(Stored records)
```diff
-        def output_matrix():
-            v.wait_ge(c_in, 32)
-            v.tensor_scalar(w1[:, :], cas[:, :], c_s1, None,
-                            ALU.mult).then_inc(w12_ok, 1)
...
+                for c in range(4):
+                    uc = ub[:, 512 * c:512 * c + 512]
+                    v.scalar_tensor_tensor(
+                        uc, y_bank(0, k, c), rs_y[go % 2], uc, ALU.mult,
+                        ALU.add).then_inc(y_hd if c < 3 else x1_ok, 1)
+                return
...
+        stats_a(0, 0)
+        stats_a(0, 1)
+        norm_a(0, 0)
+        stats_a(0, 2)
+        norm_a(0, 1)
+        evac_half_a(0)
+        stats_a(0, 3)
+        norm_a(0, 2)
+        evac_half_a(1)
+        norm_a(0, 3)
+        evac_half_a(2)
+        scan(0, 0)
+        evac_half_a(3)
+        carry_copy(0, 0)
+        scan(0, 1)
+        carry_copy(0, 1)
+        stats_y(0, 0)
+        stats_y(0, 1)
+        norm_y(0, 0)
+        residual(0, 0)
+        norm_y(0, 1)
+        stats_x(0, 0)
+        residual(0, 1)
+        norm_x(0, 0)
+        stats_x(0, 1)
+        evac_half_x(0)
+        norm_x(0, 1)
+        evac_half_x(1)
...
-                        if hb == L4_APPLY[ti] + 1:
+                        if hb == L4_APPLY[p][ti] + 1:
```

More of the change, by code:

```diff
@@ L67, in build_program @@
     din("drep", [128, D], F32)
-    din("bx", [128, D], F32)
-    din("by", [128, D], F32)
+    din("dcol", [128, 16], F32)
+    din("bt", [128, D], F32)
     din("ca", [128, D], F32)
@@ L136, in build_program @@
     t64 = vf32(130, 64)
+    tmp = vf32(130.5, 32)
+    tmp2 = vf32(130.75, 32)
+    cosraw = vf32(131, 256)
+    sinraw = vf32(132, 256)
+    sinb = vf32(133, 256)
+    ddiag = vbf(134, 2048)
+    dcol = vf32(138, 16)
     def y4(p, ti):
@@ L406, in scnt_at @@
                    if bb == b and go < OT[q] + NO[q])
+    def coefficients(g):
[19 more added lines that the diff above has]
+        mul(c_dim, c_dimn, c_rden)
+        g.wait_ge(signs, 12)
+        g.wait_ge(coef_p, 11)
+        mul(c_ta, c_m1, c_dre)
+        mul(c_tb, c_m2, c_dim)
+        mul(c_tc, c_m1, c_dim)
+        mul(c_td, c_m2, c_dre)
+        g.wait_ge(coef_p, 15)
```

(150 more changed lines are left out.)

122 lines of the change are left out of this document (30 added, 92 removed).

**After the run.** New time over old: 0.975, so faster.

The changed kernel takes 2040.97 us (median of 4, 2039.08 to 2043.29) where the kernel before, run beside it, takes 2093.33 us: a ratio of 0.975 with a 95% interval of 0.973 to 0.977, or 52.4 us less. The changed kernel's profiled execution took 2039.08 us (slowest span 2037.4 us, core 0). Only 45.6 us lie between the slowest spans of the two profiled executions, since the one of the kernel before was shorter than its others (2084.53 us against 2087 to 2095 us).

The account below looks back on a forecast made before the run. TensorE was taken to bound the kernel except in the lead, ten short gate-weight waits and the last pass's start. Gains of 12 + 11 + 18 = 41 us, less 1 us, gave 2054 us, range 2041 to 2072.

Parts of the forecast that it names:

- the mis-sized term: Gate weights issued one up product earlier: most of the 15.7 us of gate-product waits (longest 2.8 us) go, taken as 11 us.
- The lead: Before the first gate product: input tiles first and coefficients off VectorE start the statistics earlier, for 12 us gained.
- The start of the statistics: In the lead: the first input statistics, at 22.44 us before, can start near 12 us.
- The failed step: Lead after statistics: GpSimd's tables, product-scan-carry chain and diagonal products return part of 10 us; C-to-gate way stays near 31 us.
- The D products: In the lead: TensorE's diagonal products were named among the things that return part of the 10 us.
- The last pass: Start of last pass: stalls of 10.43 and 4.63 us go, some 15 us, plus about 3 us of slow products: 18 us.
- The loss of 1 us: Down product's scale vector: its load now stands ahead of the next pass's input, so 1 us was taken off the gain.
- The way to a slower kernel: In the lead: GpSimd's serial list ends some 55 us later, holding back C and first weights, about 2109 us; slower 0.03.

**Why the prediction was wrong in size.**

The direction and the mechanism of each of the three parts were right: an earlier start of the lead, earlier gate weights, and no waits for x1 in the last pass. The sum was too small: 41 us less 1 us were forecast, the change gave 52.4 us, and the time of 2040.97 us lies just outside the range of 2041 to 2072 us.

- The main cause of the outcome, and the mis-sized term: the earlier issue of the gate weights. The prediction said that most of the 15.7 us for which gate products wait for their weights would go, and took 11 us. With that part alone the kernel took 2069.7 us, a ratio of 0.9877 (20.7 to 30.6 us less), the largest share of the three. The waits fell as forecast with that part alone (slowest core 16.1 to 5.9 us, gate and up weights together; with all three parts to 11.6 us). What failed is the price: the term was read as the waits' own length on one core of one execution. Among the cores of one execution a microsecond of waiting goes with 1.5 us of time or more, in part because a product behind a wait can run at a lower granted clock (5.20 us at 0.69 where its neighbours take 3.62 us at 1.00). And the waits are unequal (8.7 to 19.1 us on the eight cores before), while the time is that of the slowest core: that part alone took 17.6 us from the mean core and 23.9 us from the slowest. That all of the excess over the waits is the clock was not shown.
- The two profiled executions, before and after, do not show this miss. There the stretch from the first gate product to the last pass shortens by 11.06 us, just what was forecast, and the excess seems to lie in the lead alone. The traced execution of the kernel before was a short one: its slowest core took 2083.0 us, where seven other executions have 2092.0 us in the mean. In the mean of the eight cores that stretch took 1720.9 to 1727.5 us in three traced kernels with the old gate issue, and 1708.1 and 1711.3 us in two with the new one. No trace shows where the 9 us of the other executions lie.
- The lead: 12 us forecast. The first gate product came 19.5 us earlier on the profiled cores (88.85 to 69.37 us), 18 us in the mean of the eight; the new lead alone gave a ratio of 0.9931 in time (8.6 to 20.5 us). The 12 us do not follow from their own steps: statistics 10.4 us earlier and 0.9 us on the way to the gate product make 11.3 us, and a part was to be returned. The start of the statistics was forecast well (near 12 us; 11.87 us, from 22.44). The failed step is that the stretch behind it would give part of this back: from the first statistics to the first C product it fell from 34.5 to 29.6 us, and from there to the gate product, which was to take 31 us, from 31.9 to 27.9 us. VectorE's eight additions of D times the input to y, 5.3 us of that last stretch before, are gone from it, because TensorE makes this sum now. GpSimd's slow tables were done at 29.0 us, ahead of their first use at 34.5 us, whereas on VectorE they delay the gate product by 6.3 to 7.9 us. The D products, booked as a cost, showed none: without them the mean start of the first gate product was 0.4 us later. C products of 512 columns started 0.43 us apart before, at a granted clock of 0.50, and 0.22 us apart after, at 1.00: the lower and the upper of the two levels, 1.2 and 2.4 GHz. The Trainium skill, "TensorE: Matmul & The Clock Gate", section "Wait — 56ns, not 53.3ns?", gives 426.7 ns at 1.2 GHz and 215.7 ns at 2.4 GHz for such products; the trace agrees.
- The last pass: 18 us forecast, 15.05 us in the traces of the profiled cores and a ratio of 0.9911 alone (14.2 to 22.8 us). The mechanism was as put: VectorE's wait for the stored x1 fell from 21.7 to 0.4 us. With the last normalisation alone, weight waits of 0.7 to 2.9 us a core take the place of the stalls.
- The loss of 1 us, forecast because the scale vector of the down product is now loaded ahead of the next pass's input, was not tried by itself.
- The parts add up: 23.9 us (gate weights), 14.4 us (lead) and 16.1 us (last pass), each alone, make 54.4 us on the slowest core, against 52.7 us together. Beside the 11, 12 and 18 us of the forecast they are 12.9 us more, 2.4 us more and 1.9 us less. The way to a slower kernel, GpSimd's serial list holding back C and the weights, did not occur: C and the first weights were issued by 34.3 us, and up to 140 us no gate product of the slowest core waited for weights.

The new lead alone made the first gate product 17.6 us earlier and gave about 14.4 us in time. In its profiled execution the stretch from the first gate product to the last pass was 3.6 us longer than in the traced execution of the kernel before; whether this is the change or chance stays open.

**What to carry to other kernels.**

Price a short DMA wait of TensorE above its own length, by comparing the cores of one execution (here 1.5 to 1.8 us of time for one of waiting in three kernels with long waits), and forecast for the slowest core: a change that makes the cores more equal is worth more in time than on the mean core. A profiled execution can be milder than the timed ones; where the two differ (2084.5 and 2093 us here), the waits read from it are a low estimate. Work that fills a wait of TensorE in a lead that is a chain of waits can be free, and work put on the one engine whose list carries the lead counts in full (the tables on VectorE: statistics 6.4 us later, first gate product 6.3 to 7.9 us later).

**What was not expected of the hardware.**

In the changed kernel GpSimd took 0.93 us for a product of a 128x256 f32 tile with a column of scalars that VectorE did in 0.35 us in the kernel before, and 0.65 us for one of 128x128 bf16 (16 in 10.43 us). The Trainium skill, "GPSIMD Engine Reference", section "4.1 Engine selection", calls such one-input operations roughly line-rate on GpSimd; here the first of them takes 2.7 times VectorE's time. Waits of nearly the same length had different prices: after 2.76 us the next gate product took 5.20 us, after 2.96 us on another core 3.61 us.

EXERCISE DESCRIPTION » Find the word "left" in the entries above. Copy every line that has it.

OUTPUT OF THE TASK »
(150 more changed lines are left out.)
122 lines of the change are left out of this document (30 added, 92 removed).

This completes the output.